Я не отвечаю, всё так же дуюсь на некрасивые, скучные одежды. И вообще, можно было и похвалить, я ведь принесла им слив, и теперь можно варить самое дикое на свете вино. Вот только я совсем не помню, сколько раз бегала к зарослям терновника — два или четыре? И, хотя мозг подсказывает, что-то был лишь один-единственный раз, я списываю это на начало болезни. Не мог же один ребёнок утащить такую тяжесть в одиночку!
— Ты даже не смогла попрощаться с бабушкой, — ворчит папа, вынося вещи на крыльцо.
— Она не обидится. В следующий раз попрощаюсь дважды, — остроумно парирую я. И родители смотрят на меня так странно, что я снова решаю не говорить с ними. Вплоть до самого дома! Пускай подумают над своим поведением.
1. Каминари-сама — другое имя бога Рейдзина, повелителя грома и бурь;
2. Такамагахара — небеса, обиталище богов;
3. Аматерасу — богиня солнца, одна из величайших синтоистических божеств;
4. О-нээ-сан — (и далее производные) — обращение к старшей сестре;
5. Юката — чаще всего летняя повседневная одежда, обычно подразумевающая дзюбан (нижний слой), саму юкату и пояс оби;
6. Цуки — Луна. Здесь подразумевается, что Ясунэ специально сокращает имя Мицуки до этой формы, а не общепринятой;
7. ВАЖНО: цветам одежды уделяется столько внимания, поскольку это главные намёки на происходящее. Погребальным цветом в Японии считается белый, это цвет очищения покойного. Поэтому на стол подаётся преимущественно белая еда! (Рис, да-да). Погребальный наряд - кёкабара - сборный, и помимо мелких деталей узнаваем из-за запаха кимоно на другую сторону! Родственники же во время траура носят серую одежду. Чем больше времени прошло с момента смерти, тем более светлую ткань можно использовать. Длительность траура зависит от степени родства. Так же о самой церемонии — похороны проходят на третий день после смерти, что заставляет нас вспомнить поскрипывающее кресло…

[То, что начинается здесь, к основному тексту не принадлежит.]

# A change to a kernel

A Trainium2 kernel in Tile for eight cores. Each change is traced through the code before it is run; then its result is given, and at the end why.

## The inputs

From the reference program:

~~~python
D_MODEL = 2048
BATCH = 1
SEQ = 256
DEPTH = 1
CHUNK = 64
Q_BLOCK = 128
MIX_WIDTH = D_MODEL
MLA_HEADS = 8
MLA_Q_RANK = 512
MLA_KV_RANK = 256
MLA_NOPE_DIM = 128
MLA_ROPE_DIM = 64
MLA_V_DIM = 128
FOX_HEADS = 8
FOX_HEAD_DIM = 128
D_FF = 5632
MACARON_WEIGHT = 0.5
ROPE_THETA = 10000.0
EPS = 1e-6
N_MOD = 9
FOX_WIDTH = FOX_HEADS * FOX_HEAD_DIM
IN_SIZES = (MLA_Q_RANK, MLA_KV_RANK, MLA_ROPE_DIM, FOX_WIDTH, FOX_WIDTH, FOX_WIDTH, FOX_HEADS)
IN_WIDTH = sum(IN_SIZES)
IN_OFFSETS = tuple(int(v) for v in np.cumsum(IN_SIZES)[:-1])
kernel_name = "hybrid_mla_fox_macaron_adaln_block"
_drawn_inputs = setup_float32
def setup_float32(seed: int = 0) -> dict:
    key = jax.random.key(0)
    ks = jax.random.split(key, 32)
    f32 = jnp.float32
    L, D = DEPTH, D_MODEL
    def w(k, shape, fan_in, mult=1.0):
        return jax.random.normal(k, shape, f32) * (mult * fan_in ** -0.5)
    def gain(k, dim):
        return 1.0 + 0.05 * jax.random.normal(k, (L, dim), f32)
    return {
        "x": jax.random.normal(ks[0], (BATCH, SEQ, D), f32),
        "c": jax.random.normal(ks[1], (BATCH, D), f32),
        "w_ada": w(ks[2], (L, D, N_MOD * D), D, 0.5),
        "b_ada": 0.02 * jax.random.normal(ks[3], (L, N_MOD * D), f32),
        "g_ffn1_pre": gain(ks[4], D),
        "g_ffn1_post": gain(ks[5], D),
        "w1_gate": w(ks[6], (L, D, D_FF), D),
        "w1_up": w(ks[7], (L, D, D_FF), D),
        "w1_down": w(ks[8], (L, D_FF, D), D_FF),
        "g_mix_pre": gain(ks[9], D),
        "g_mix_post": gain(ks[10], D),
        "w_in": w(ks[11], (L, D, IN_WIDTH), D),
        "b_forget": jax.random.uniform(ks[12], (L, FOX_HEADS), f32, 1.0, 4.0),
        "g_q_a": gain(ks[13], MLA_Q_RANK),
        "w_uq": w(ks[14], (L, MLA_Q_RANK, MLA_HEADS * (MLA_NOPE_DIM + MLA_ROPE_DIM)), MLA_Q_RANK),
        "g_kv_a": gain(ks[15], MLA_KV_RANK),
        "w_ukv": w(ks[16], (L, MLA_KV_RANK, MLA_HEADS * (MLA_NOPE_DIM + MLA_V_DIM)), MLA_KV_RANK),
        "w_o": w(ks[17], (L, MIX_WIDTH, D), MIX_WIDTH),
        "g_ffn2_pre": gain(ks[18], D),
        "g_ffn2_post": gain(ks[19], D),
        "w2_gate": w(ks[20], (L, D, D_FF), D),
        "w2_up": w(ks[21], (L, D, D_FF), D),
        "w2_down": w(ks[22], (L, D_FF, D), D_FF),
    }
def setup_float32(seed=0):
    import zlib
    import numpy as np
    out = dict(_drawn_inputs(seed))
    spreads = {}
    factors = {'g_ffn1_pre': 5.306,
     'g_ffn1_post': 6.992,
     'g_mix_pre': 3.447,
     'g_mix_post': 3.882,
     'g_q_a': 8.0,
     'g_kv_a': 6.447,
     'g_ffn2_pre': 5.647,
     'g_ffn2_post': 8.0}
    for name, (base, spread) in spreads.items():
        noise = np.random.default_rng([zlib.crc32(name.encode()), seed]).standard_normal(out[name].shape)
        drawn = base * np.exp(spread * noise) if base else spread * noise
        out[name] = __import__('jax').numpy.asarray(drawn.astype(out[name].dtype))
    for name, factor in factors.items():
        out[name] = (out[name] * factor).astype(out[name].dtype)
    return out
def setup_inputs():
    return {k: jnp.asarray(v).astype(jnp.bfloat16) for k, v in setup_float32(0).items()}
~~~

Кото[1] надрывается. Струны плачут под пальцами самой забитой девочки музыкального класса. Я слышу, как её душа плачет. Дзынь. Дзынннь. Её кото рыдает, выбивая слёзы на глазах учителя. Тонкие пальцы и хрупкие запястья, кажется, вот-вот проиграют инструменту. Они плывут по струнам, и из-под рукавов кимоно Тихиро проглядывают синяки — почти чёрные, где-то красные, где-то уже тающие янтарём. Она играла лучше многих, но учитель всё равно обходился с ней строже всех. И тем сильнее злились её родители, ведь для совершенного результата ей приходилось ходить на персональные занятия. Но, похоже, идеальной её музыка казалась лишь мне. Долгие, протяжные стоны вибрируют в воздухе, складываясь в то, что люди называют музыкой. Моя музыка — она другая. С самого детства я слушала, как поют деревья. Прислоняешься ухом к шершавости коры, глаза закроешь… Одна секунда, две, три… Сначала тихий гул издалека, а потом на разные голоса, словно поёт императорский хор. Ничто, созданное руками человека, не способно издавать настолько прекрасные звуки. Вот только с каждым годом деревья поют всё реже, а лес вырубают во имя роста города. Я не могла спать, ища, чем бы утолить эту невыносимую жажду, разрывающую душу на части. И это привело меня в музыкальный класс.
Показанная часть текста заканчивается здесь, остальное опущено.